Se Bentham si dimostra nettamente moderno in relazione ai fondamenti della morale e della legge, cade egli stesso in affermazioni grottesche che ricalcano i pregiudizi medici della sua epoca (intesi come scienza) quando tratta della masturbazione.

“Di tutte le irregolarità dell’appetito venereo, quella che è incontestabilmente la più perniciosa è quella che nessun legislatore sembra aver mai tentato di punire. Voglio dire, il tipo di impurità, di cui una persona dell’uno o dell’altro sesso può essere colpevole da sé. Questa produce spesso le conseguenze più gravi per la salute e la felicità duratura di quelli che sono condotti a praticarla. La sua influenza snervante è molto maggiore di quella di qualsiasi altro esercizio di facoltà veneree, e questo in tre diversi modi:

1) Ogni singolo atto di questo tipo è senza paragone più snervante di ogni singolo atto di uno degli altri tipi. La ragione di questo non è chiara; ma il fatto è certo. I medici sono tutti d’accordo su questo.
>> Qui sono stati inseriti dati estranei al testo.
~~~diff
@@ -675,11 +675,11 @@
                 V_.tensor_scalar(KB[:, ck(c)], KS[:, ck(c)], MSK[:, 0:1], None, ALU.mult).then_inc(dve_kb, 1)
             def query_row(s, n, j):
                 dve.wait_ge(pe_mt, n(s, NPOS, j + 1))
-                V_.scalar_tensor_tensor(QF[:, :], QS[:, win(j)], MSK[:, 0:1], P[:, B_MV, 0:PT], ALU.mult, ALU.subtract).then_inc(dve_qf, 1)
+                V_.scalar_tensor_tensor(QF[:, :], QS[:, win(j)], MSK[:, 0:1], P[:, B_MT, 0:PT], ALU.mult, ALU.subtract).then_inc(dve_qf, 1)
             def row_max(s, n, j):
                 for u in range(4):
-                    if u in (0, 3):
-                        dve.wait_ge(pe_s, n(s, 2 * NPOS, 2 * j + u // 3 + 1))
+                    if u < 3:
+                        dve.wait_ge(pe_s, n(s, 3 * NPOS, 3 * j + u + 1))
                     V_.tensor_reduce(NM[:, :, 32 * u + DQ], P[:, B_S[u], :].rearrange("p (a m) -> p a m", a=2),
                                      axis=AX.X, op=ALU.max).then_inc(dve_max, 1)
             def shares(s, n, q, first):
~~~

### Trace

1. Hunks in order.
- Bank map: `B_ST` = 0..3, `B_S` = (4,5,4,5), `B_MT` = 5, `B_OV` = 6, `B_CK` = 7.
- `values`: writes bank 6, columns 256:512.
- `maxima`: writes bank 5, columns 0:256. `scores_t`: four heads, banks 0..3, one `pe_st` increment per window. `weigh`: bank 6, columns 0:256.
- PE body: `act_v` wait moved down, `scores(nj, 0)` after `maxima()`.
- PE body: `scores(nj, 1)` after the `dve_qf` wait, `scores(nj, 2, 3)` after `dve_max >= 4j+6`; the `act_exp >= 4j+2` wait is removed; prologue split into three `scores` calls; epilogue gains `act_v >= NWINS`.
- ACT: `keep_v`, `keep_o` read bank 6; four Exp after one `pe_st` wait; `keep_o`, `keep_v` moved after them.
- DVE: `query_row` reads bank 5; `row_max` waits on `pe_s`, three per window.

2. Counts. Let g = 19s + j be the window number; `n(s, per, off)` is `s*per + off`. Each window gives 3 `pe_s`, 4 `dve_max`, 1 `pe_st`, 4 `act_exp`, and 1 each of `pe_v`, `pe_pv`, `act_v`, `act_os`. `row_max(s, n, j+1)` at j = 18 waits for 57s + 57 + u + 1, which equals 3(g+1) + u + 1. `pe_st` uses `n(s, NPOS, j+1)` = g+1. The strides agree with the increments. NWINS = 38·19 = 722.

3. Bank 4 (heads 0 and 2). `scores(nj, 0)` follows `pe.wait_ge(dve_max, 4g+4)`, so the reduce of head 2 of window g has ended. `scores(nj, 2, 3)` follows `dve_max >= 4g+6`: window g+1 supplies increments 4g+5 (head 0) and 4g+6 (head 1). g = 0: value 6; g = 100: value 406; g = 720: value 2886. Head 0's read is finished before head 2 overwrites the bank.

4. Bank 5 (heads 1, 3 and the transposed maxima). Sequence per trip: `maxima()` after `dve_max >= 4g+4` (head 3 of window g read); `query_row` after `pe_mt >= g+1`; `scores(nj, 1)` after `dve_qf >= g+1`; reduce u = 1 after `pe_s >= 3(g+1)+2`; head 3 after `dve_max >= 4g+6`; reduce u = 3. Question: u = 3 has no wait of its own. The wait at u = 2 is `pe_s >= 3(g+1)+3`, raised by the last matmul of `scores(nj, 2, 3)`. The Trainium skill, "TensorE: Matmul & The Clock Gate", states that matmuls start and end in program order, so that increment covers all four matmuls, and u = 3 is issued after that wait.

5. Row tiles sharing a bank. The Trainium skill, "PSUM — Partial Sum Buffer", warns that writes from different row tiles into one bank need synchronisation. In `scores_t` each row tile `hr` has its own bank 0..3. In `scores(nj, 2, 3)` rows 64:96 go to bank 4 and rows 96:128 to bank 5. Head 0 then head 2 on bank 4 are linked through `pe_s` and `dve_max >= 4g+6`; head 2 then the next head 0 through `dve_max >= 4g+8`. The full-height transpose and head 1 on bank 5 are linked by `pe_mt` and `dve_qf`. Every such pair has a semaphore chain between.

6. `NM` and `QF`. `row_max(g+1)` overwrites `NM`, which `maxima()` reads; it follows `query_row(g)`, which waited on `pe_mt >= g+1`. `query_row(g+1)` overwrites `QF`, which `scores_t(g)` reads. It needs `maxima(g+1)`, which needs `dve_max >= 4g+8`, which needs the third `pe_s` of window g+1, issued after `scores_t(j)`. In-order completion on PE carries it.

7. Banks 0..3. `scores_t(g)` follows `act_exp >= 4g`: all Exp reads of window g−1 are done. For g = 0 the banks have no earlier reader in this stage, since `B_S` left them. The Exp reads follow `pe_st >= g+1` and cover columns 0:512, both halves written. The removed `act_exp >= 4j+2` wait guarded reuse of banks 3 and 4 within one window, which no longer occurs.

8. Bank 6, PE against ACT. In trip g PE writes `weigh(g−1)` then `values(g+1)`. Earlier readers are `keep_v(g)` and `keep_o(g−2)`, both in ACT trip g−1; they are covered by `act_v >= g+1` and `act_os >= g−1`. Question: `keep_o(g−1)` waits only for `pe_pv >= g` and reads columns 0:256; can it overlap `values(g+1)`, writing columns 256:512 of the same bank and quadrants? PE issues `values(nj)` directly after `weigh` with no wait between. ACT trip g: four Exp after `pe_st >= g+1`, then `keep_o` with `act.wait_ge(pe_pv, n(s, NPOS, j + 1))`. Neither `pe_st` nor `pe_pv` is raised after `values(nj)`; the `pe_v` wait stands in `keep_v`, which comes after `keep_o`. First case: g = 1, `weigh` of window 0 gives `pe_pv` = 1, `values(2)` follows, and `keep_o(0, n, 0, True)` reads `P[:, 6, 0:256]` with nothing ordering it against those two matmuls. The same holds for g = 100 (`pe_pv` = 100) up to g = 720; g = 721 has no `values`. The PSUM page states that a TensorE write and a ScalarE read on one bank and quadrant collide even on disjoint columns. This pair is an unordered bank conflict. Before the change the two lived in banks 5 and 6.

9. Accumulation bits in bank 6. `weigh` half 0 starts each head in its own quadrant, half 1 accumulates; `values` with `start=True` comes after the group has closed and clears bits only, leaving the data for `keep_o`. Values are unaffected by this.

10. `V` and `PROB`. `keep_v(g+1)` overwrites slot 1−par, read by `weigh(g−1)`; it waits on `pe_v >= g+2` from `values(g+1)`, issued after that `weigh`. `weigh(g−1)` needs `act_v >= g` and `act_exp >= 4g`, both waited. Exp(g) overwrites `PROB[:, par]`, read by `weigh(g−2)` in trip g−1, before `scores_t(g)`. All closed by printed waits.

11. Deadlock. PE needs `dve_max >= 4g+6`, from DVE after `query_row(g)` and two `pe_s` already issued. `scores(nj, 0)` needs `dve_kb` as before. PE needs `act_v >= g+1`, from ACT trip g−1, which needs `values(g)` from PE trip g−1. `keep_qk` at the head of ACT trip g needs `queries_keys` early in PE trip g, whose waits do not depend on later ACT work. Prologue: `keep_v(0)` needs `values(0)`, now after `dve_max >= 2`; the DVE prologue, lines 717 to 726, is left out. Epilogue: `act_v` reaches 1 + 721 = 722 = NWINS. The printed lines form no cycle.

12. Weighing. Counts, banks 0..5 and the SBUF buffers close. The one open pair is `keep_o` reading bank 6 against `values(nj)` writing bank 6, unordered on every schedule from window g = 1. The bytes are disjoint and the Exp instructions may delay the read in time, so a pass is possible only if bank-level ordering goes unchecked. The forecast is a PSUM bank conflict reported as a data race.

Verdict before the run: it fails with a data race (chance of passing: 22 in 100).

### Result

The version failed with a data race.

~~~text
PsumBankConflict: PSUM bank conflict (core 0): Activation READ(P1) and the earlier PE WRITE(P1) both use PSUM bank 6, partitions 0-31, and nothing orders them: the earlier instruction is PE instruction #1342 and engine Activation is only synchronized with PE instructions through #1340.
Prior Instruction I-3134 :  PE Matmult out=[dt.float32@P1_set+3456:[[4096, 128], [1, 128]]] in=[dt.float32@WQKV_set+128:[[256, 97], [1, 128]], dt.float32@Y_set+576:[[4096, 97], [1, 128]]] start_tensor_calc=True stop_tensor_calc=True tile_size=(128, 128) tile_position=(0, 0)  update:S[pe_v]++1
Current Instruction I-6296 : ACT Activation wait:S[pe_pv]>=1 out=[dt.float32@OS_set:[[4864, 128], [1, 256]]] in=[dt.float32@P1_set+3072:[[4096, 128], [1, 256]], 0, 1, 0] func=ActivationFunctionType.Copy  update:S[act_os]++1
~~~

2) Le persone sono più inclini a questa pratica ad un’età più giovane che quando hanno la possibilità di dedicarsi a qualcuna di quelle altre pratiche, vale a dire, in un’età in cui l’influenza di qualsiasi causa snervante è maggiore. Poiché l’oltraggio alla castità è minore che in qualsivoglia degli altri casi, una persona cederà con meno difficoltà all’impulso derivante o dalla natura o dall’esempio.

3) In tutti gli altri casi la tendenza può essere mantenuta entro i limiti attraverso la mancanza di opportunità; in questo però le possibilità di una mancanza di opportunità sono rare.

I medici sono anche d’accordo che questa non è una causa infrequente di indifferenza in ciascuno dei due sessi per l’altro, e nel sesso maschile finisce spesso in impotenza. Non è solo più maliziosa per ogni persona rispetto a qualsiasi altra impurità, ma sembra essere ovunque molto più frequente. Secondo il giudizio popolare tuttavia la colpa della masturbazione è considerata come molto inferiore a quella di uno degli altri atti di impurità; e tuttavia il vero male che vediamo è incomparabilmente più grande, e comunque non è mai stata punita da nessuna legge. Sarebbe allora giusto prevedere una punizione per questo comportamento? In nessun modo; e per questo motivo semplice, perché nessuna punizione potrà mai avere alcun effetto. La masturbazione può essere sempre commessa senza alcun pericolo o almeno senza alcun pericolo evidente di essere scoperti.”